Can businesses add a COVID surcharge legally?

The impact of COVID-19 is continuing to unravel. FOX8 reports that a Missouri steakhouse and sushi restaurant included a surcharge related to the rising costs of food under the pandemic. A CBS affiliate in Midland, TX reminds consumers to check their bills, because restaurants and salons are adding surcharges. Some businesses are saying that state restrictions are increasing operational costs, while others relate it to the cost of goods. Even UPS has added surcharges to peak delivery slots. According to a librarian at the State Law Library, a private business in Texas has a lot of leeway in deciding what to charge.

A surcharge isn’t necessarily price gouging

In Texas, price gouging following a natural disaster is illegal. The surcharges that we’re discussing aren’t price gouging, just a way for businesses to temporarily raise prices without changing their menu or listing new prices. The Houston BBB recommends that if your business does add a surcharge, it should notify consumers about the charge before the bill arrives. Consumers who believe that they’ve been a victim of price gouging should file a complaint with the Texas Attorney General.
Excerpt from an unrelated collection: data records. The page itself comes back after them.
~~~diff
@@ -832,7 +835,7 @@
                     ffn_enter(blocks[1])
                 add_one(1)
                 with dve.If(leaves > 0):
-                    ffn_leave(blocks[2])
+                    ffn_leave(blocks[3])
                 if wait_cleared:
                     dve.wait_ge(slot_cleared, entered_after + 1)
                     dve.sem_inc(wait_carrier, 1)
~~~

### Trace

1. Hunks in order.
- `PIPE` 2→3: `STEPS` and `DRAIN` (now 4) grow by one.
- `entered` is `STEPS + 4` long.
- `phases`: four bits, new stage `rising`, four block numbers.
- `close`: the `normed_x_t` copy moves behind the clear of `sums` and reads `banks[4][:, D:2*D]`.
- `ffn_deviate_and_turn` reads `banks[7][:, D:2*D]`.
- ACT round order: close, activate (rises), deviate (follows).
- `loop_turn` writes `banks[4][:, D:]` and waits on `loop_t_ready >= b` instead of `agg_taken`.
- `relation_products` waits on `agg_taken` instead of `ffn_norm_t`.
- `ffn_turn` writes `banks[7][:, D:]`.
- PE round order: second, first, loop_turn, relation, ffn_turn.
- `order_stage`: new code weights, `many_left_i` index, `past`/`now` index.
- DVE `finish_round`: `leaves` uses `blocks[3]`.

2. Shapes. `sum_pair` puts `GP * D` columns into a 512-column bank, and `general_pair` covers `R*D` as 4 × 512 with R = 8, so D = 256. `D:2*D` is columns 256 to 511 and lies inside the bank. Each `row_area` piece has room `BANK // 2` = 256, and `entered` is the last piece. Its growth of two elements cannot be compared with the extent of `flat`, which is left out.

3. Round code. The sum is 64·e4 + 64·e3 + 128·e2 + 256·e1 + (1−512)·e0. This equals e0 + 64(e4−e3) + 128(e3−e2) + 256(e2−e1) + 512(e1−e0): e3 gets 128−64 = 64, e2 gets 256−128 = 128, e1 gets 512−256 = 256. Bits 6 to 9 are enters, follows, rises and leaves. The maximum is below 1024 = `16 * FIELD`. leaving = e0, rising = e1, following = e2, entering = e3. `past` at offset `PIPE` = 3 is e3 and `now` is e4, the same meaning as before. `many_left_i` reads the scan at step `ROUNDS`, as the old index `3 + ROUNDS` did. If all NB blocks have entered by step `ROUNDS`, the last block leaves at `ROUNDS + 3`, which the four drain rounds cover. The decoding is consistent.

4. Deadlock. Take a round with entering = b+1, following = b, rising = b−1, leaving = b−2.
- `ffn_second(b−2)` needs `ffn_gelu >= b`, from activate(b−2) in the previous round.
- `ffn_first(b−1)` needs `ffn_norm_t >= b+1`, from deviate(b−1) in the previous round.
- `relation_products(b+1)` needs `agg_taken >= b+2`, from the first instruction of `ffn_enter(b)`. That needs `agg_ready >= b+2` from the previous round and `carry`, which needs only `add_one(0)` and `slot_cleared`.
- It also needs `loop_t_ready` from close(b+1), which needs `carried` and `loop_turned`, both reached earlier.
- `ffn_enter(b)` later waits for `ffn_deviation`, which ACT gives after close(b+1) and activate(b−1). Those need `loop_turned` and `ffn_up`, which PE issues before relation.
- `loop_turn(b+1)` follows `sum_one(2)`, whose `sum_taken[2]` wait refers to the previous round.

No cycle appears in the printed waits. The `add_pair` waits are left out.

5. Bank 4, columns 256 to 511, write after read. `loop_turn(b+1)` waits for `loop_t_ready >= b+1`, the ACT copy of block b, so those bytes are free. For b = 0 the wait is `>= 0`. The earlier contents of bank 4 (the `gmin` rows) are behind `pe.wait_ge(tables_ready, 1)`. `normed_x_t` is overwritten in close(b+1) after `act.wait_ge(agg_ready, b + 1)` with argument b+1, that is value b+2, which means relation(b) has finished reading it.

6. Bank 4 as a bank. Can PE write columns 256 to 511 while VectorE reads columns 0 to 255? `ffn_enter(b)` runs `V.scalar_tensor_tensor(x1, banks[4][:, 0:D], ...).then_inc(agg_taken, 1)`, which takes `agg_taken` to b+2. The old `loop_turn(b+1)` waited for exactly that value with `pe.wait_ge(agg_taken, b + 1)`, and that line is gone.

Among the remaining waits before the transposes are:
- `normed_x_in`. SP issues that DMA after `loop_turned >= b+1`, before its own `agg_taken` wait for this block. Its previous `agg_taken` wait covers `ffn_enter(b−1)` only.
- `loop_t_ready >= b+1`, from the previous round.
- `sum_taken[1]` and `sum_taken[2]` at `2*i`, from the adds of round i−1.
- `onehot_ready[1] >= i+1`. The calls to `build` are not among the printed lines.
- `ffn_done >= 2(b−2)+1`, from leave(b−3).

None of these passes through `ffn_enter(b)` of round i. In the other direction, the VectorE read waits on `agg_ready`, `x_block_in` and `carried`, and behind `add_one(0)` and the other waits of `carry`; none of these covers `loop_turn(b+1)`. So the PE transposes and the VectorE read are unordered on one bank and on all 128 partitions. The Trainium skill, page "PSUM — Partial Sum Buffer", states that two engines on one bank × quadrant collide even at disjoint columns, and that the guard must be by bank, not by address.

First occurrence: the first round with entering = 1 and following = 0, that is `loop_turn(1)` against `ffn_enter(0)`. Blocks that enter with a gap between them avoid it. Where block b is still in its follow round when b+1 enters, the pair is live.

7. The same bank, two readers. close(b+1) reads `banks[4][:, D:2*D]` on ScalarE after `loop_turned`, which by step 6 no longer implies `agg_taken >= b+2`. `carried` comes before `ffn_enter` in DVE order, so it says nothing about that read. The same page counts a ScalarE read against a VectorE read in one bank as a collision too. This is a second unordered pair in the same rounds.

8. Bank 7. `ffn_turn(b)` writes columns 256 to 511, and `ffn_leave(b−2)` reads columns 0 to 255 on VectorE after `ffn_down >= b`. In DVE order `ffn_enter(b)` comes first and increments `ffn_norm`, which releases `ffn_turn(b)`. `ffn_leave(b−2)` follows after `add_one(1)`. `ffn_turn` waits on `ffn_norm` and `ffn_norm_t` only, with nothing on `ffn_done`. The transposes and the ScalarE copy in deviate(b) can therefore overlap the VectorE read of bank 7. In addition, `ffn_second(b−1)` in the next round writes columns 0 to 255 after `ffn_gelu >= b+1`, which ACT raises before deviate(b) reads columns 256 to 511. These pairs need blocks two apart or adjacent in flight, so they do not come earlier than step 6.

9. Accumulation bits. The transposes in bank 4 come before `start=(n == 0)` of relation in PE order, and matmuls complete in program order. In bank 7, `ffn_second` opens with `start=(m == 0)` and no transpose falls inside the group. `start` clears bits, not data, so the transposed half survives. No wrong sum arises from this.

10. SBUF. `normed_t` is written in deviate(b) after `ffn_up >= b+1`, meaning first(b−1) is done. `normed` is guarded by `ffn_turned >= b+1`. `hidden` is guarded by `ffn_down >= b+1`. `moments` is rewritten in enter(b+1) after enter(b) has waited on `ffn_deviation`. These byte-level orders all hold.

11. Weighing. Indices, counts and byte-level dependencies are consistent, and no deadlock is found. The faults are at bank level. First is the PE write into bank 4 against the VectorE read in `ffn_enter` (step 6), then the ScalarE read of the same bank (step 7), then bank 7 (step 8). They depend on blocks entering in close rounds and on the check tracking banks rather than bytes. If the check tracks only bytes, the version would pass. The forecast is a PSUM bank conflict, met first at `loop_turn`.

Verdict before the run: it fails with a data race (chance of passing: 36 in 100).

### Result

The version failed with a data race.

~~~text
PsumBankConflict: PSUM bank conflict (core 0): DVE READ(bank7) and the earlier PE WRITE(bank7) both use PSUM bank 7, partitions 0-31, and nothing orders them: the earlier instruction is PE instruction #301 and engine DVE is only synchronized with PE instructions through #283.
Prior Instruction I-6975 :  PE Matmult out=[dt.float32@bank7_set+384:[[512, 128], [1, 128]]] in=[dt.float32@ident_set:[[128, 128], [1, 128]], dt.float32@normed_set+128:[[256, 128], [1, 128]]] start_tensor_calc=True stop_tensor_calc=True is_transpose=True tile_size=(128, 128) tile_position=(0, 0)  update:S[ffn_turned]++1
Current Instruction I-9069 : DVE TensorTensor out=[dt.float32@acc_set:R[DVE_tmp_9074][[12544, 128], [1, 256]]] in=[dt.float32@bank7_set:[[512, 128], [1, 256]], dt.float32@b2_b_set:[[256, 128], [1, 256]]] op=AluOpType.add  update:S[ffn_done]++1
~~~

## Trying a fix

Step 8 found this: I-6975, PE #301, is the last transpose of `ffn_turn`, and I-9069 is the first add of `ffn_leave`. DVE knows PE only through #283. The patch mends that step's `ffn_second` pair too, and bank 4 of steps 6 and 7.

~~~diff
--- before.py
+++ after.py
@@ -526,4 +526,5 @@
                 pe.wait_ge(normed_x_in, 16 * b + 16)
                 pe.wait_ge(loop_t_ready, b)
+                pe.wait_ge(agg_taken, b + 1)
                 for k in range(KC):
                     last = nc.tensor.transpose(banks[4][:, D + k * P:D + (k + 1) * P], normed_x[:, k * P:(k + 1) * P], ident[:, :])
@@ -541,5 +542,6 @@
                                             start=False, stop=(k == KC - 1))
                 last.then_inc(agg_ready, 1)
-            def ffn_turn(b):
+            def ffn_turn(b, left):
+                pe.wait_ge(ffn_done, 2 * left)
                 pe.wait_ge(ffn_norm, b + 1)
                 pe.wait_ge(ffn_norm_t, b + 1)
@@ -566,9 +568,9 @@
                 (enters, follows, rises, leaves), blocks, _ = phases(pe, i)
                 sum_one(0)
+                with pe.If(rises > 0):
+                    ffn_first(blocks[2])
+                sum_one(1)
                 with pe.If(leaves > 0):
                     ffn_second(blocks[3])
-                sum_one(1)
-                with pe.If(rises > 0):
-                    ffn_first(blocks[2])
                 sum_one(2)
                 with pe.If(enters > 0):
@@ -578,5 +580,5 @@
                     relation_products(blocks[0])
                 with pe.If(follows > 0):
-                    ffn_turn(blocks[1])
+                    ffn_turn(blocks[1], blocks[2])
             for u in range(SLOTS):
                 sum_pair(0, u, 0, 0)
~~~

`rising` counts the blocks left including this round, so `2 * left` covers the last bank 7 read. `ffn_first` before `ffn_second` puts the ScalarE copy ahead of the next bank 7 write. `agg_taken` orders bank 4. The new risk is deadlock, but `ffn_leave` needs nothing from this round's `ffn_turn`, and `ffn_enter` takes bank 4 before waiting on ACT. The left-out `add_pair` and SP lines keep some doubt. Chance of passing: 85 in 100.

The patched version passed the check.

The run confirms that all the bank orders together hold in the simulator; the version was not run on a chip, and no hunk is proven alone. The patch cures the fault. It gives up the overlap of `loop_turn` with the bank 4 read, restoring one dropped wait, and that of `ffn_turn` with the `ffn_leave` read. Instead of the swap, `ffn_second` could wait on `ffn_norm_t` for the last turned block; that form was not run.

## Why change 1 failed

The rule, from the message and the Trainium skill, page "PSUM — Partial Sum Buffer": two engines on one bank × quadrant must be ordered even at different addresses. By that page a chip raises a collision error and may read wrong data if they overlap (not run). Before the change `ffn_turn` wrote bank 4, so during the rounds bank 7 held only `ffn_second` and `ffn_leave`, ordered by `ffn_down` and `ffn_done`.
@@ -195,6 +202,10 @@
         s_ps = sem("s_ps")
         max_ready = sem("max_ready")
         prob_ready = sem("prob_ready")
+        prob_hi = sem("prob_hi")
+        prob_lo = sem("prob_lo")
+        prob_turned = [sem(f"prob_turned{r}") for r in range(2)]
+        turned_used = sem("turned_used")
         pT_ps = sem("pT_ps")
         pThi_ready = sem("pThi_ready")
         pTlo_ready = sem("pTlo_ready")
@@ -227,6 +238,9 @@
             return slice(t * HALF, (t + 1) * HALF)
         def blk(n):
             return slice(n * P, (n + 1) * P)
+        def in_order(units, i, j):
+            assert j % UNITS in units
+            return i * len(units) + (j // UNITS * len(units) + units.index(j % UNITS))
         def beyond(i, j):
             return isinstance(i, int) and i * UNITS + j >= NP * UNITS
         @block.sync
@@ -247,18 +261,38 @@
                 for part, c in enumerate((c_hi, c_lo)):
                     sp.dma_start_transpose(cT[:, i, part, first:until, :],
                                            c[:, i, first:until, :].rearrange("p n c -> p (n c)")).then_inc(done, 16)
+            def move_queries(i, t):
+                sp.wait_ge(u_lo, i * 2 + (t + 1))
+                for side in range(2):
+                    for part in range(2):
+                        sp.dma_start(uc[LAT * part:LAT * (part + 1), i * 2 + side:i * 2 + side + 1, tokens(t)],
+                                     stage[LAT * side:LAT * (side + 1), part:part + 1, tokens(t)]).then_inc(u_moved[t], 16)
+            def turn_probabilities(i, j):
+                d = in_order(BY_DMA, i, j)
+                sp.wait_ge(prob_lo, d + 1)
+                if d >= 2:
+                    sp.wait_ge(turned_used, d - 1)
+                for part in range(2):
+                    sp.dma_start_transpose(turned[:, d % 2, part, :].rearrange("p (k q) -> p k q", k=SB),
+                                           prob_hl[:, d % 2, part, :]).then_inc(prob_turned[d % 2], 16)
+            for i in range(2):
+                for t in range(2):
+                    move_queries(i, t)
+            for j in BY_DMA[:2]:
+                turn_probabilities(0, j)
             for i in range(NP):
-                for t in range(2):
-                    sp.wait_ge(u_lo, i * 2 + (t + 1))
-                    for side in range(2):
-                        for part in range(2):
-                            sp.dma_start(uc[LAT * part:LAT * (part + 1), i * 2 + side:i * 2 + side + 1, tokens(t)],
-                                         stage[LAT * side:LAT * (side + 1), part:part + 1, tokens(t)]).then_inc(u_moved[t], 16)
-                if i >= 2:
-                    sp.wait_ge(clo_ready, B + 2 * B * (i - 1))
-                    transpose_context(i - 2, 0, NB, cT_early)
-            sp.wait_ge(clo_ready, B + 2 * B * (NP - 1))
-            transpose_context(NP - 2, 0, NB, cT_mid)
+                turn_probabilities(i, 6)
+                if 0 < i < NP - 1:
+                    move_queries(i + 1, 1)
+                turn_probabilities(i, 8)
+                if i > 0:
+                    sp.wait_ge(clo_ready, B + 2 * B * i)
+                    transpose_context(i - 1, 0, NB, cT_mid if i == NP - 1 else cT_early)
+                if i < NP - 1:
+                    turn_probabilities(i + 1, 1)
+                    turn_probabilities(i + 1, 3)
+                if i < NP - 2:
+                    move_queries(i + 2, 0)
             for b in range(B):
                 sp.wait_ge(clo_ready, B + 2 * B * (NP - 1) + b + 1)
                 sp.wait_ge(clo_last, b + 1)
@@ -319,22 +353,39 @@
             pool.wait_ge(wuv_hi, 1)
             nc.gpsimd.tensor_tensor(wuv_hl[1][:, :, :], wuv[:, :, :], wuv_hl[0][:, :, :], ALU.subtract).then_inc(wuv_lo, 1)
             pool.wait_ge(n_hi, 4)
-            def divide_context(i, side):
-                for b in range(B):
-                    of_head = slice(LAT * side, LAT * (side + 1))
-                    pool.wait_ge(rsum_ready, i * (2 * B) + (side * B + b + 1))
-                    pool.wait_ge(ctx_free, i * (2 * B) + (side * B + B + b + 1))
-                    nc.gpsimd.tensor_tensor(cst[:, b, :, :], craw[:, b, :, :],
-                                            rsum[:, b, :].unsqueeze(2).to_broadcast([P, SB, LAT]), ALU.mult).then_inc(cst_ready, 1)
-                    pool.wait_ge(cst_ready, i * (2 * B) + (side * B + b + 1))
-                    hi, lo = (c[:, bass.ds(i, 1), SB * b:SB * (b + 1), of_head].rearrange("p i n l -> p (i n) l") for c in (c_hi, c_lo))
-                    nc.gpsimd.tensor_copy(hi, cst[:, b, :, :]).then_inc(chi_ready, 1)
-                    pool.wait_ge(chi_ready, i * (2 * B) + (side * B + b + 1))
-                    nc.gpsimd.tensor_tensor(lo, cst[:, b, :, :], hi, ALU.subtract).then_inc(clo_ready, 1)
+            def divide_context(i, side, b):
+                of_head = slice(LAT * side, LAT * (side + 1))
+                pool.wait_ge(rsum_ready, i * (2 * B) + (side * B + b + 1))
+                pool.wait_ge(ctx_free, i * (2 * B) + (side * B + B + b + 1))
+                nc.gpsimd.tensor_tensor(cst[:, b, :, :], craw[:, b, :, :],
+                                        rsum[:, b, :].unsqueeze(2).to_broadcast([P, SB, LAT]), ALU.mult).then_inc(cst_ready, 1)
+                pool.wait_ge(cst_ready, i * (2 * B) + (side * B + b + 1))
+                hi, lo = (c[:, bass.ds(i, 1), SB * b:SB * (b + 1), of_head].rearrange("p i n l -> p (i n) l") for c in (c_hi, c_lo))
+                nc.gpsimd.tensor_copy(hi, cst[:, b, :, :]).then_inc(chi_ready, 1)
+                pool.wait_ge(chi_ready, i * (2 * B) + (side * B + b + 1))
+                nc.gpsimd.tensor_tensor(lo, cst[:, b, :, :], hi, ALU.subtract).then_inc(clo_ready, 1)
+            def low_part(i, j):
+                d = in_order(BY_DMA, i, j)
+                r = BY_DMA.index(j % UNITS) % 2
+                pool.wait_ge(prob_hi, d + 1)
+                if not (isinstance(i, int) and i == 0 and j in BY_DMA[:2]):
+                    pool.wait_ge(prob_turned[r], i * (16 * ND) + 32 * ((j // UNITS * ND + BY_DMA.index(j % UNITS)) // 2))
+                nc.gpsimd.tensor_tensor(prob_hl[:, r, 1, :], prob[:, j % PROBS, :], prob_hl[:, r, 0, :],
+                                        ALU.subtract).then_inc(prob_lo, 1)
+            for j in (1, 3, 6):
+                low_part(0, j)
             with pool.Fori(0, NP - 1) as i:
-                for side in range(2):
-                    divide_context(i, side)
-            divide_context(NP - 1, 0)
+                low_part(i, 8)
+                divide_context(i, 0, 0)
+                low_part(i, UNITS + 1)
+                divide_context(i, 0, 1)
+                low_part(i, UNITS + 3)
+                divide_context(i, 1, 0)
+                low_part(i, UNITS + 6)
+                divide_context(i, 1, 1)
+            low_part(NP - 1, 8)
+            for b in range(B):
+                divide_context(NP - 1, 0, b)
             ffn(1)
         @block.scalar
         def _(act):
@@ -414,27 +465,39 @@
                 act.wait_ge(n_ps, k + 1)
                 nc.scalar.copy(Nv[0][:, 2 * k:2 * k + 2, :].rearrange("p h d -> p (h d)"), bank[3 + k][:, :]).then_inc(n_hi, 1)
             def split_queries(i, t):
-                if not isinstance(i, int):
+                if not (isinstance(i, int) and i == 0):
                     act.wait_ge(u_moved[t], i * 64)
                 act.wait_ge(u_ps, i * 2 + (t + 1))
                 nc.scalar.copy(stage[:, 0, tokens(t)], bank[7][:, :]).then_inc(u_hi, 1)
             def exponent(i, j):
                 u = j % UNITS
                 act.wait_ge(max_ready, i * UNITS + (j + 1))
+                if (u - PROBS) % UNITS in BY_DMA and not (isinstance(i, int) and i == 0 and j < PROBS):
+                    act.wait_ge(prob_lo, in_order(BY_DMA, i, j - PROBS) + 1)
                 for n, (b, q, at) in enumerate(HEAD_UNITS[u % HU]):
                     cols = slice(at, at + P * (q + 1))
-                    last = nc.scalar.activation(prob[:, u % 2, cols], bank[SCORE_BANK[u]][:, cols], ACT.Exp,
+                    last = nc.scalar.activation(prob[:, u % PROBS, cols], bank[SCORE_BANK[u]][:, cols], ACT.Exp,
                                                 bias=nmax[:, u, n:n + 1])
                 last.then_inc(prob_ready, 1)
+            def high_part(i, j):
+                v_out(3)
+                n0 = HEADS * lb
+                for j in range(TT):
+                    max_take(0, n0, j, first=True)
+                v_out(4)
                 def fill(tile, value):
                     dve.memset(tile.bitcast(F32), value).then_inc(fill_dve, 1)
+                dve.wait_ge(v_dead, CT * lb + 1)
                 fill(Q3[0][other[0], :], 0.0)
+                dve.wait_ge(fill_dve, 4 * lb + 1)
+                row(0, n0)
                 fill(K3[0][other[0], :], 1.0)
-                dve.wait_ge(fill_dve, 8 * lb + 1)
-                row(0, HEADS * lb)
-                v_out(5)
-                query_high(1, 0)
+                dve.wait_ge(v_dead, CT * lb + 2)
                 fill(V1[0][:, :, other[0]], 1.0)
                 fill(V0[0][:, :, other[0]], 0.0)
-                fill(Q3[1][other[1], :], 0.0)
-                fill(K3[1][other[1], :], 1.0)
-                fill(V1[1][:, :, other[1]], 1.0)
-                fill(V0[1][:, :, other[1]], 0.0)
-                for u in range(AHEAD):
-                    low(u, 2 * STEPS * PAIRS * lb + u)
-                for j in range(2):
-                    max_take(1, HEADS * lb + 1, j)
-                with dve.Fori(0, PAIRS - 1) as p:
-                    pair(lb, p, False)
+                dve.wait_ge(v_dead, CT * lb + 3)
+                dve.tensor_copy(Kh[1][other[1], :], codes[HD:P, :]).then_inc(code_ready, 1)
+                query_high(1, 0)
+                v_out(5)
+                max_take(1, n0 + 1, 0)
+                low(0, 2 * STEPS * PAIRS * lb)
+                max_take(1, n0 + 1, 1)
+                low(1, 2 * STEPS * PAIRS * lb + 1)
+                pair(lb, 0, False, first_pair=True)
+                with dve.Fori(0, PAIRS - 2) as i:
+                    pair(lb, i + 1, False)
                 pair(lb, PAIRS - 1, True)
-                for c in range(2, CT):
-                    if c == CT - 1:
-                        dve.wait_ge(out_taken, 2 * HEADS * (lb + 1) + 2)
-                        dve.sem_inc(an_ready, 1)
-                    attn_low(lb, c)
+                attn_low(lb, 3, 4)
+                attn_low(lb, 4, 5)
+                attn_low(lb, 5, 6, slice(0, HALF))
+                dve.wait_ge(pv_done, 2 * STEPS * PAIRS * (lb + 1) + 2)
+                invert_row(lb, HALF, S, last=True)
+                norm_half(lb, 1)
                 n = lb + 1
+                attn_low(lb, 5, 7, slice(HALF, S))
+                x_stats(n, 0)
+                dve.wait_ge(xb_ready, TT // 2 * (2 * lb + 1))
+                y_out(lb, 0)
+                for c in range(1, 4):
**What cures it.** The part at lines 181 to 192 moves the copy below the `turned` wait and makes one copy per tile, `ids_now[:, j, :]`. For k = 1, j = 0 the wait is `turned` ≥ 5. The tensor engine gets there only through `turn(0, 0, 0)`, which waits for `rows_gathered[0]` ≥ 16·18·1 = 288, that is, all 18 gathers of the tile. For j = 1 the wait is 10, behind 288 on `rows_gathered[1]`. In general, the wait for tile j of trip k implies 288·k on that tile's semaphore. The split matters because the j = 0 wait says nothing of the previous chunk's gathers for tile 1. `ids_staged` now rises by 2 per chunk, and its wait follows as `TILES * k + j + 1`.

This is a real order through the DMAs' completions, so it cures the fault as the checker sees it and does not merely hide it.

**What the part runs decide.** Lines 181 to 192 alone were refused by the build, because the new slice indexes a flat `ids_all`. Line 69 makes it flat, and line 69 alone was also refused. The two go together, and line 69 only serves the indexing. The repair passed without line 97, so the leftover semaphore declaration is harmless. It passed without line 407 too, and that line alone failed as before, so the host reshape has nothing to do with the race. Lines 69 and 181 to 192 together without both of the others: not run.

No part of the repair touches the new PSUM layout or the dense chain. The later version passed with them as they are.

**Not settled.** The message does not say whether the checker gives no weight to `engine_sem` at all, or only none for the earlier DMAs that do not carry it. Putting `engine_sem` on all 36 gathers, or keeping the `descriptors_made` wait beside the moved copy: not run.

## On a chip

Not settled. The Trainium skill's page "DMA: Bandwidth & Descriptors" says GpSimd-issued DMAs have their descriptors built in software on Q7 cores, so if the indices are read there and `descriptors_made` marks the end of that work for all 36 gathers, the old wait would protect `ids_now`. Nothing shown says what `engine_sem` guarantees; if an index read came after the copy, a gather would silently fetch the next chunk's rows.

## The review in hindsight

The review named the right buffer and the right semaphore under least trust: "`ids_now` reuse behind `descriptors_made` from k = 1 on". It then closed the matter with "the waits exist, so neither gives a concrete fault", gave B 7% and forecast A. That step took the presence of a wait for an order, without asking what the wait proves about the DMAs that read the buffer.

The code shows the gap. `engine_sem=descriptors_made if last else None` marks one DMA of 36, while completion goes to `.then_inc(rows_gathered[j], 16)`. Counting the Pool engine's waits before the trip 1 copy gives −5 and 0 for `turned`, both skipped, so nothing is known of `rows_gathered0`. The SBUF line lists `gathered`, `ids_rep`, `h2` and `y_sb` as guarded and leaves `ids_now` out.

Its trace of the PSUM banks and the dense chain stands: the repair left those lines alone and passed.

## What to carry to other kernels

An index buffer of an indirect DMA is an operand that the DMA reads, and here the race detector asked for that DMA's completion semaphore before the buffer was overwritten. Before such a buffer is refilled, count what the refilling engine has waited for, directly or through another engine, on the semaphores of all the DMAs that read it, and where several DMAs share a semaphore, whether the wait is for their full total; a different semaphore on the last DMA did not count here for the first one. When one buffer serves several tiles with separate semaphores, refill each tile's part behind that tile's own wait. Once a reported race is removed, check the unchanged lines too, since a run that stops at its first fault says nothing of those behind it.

Transparency is part of good customer service

According to Consumer Reports, 96% of the consumers surveyed were annoyed with a hidden fee. I want to talk to the 4%, and find out why they weren’t. A surcharge under COVID-19 conditions can make sense. Cleaning and sanitizing takes time and money. Prices have increased. What’s bad business is trying to hide those surcharges until after the customer checks out. That’s not fair. Be transparent.